La semaine dernière, une puissante famille de Gaza a échangé des coups de feu avec des hommes armés du Hamas dans un grand hôpital de Khan Younès. Un conflit qui s’est terminé par des véhicules incendiés et par des équipements détruits.
Le Hamas et le clan Barbakh se sont mutuellement accusés d’avoir été à l’origine de cet affrontement survenu au sein de l’établissement hospitalier : alors que le Hamas a affirmé avoir voulu s’en prendre à un membre de la famille Barbakh qui avait volé des aides humanitaires – le groupe terroriste attribuant également au clan la responsabilité de dégâts qui avaient été causés à l’hôpital – les médias qui s’opposent au Hamas ont prétendu que des hommes de l’organisation au pouvoir dans la bande s’étaient réfugiés à l’intérieur de l’hôpital Nasser après avoir assassiné un membre de cette grande famille.
Cette confrontation sur le terrain s’est ensuite transformée en guerre des mots. La famille Barbakh s’en est prise au groupe dans un message qui a été posté sur une chaîne Telegram qui rassemble des opposants au Hamas – une chaîne populaire – un message qui a prétendu que depuis la prise de contrôle du territoire par le groupe terroriste en 2007, « la famille Barbakh a payé le prix de ses positionnements et elle a subi les répressions du Hamas ».
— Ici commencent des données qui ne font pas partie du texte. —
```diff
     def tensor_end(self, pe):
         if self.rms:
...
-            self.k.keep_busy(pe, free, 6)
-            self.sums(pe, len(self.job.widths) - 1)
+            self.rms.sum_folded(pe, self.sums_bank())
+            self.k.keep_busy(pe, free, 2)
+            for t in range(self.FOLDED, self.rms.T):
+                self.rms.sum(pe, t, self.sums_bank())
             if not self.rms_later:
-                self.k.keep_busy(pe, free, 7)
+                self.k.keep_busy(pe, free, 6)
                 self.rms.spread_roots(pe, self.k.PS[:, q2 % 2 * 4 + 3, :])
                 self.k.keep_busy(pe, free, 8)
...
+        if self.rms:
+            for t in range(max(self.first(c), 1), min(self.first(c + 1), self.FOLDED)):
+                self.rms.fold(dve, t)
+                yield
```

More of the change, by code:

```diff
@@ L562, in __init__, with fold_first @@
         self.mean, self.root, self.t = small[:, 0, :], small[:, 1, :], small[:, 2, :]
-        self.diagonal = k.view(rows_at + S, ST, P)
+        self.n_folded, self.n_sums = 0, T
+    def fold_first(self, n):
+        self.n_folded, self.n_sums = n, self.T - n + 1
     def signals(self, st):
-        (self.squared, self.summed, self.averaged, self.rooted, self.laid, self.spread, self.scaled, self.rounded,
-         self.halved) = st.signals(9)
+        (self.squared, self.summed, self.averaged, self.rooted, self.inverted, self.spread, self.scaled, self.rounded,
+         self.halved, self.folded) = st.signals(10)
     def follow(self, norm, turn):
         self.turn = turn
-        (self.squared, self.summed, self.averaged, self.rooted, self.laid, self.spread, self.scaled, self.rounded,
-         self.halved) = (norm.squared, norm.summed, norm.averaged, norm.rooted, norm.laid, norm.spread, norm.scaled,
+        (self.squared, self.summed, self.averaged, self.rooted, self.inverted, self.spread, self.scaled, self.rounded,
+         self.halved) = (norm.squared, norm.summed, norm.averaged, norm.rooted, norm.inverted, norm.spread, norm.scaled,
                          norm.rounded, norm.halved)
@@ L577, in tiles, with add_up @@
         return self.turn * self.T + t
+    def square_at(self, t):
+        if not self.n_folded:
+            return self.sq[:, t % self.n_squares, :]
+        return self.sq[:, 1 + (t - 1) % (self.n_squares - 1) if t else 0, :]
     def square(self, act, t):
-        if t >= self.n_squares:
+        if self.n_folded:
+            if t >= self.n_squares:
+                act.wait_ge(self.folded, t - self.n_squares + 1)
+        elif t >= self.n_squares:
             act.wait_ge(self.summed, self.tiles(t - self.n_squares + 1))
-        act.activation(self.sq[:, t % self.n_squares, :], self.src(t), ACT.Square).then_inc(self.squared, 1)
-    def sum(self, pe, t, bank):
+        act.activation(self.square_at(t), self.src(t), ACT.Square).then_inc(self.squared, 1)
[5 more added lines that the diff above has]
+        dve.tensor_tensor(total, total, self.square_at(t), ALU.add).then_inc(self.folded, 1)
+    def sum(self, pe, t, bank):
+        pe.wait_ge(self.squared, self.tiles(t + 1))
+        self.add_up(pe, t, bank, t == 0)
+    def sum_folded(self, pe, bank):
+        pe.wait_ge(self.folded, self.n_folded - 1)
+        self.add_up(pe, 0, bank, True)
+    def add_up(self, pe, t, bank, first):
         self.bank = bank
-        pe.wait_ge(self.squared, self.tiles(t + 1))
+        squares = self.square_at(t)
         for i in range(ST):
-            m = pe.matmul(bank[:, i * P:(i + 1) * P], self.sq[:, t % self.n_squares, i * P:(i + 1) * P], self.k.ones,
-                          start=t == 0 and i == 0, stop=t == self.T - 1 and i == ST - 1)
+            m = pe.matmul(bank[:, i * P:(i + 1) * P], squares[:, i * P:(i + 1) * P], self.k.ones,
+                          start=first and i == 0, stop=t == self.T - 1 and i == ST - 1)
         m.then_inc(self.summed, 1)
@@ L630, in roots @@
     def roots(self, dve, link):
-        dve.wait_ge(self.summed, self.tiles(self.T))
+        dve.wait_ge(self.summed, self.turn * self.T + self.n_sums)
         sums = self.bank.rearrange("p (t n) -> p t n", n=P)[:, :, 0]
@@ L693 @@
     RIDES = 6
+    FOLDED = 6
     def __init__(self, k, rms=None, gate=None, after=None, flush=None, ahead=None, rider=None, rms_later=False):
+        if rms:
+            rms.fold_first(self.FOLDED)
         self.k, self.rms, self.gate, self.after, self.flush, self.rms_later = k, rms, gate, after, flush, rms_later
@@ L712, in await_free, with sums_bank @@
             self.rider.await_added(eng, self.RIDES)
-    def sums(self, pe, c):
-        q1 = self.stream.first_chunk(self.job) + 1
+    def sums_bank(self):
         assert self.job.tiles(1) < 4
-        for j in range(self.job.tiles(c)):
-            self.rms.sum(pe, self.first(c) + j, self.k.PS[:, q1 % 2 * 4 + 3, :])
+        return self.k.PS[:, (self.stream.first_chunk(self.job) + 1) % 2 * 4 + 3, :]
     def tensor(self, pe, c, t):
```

« Le temps de la riposte est venu », était-il écrit dans le post.
Cette famille n’est pas un cas unique. Pour la première fois en presque vingt ans de règne sans partage du Hamas à Gaza, des clans de premier plan et lourdement armés défient ouvertement le groupe terroriste – autant par des déclarations publiques que par des affrontements armés. Une opposition qui vient sérieusement défier les capacités du Hamas, mettant en difficulté son emprise sur l’enclave côtière, et qui survient dans un contexte de déclin de la puissance militaire du groupe et de baisse de sa popularité auprès des habitants de Gaza, alors que la guerre avec Israël, qui dure depuis près de 21 mois, s’est éternisée.
Israël a laissé entendre que les clans pourraient supplanter le Hamas à Gaza, mais cette perspective n’est pas nécessairement réjouissante : même si elles ont commencé à contrer ouvertement le Hamas, les familles continuent, par ailleurs, à âprement critiquer Israël et à s’en distancier.
Si, semble-t-il, certains clans armés gagnent en influence dans certaines parties de Gaza, Michael Milshtein, directeur du Forum d’études palestiniennes à l’Université de Tel Aviv, indique au Times of Israel que le phénomène reste géographiquement limité au sud de la bande de Gaza et qu’il ne constitue pas encore une menace sérieuse susceptible de mettre réellement en danger le Hamas.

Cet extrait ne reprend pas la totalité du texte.